Despite my optimism are very attentive to the quality of life and how its level is being lowered in Eastern Australia. I think the first environmental degradation hurt people. With urbanisation came the mania for power el'avarizia. Now we are spreading the private quarters, with magnetic keys to enter and armed surveillance of all kinds. All now want to possess, not to be! How trascrivo on this canvas? First, I must say that I do not know anything, at the beginning, as the work will be finished. Using several different techniques, but often from birth layers of acrylic color. It is a colour that dries very quickly and lends itself to my painting emotional. A painting usually begins with a hand of fund which started a narrative. Hands subsequent color highlight specific details of the design. Continuous so even twenty times and eventually the original idea, as expressed on the first layer of color is completely changed. Often working on series of paintings on a single instead. Seascape 1-5 is an example of this technique. As soon as I reach the emotional intensity I try I will stop and start another glimpse.

SEMANTICA OCEANICA by Nicola Zanella (continued)
In this case the scenes revolve around the large sedimentary rocks that are on the beach. The call Coffee Rocks and are the last survivors of past eras in which this was all swamp. I like to see how they are covered by sand and discoveries every season and how people avoid or walk over there depending on the tide. It is an experiment in "morfing" between people and nature in which I, as the author, sparisco almost completely. I am not at all egotico with my art. The ideas are out for themselves in three dimensions as in dreams Aborigines. I am just a channel through which the art materializes, I am a brush that manages other brushes. I myself I am amazed! It's like when you have to take a wave and decide whether to go right or left. The movement happens in an instant and has to be perfect otherwise lose the wave or, in my case, the energy of the picture.

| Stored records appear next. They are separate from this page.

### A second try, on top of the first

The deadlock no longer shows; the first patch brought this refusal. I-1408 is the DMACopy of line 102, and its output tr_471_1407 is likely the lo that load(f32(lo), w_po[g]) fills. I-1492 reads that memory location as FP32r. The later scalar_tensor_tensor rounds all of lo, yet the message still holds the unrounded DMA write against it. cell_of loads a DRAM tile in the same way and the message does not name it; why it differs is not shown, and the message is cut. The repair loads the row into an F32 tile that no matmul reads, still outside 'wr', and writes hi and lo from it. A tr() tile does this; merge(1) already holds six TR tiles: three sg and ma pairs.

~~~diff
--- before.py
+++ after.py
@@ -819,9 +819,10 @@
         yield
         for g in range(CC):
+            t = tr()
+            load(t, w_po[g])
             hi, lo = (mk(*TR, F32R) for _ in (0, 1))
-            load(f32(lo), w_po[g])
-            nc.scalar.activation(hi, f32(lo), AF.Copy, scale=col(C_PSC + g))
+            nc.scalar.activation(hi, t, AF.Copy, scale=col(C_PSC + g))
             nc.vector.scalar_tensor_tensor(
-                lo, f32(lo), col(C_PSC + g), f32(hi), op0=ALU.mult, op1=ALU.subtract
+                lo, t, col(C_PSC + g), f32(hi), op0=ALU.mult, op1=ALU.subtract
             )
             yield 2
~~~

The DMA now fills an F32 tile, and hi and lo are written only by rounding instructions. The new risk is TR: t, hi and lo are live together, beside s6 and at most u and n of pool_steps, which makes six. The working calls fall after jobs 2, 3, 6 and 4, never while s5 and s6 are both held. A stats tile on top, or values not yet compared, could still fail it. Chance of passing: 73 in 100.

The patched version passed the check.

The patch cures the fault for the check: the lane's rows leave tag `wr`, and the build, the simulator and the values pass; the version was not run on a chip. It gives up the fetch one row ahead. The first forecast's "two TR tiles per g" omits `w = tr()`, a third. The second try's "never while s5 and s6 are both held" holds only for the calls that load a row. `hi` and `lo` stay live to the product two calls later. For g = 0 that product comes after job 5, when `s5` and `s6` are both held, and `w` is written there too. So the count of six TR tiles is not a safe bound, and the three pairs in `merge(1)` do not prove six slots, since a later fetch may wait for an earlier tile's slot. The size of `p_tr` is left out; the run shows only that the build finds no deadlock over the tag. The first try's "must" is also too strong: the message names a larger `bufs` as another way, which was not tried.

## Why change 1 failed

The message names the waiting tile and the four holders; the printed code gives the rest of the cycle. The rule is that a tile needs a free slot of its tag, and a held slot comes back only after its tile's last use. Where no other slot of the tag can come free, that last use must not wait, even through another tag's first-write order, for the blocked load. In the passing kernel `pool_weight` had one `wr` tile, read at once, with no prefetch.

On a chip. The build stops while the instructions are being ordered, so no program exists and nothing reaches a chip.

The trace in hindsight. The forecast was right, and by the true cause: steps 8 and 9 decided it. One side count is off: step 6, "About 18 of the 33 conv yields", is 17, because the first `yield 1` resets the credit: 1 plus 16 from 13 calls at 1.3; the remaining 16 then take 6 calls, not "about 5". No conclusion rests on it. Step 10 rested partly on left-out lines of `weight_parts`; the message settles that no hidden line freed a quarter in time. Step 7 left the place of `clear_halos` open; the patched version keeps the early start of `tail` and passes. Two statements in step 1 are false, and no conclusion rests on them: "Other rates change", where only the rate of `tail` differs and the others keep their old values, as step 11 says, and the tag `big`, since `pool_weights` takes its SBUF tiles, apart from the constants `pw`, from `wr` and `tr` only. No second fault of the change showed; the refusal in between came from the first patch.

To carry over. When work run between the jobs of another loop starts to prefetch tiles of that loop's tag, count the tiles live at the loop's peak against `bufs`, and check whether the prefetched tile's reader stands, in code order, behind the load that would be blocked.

And how do you think that Italy can help in this search your art?
An American friend of mine who lived in Ravenna I spoke of Cooperativa of Mosaic, its restoration work and his artistic production. Their techniques would be well on my works so I started a collaboration with them that I hope mature since my months in Italy. I often being contacted by individuals or institutions to set up large works. The fact that you can count on me specialists Italians opens new horizons. They are at a time when I am turning the page artistically, and I need to explore different media. Another thing that fascinates me of is the fact that much of the artistic production, it is still made by groups of people, such as craft shops. I attracts art without "signatures", the one made to improve the lives of many people and not for glorificarne one and I think that Italy is the perfect place for this. If the waves continue to be entertaining today as I touch their stay longer than three months budgeted!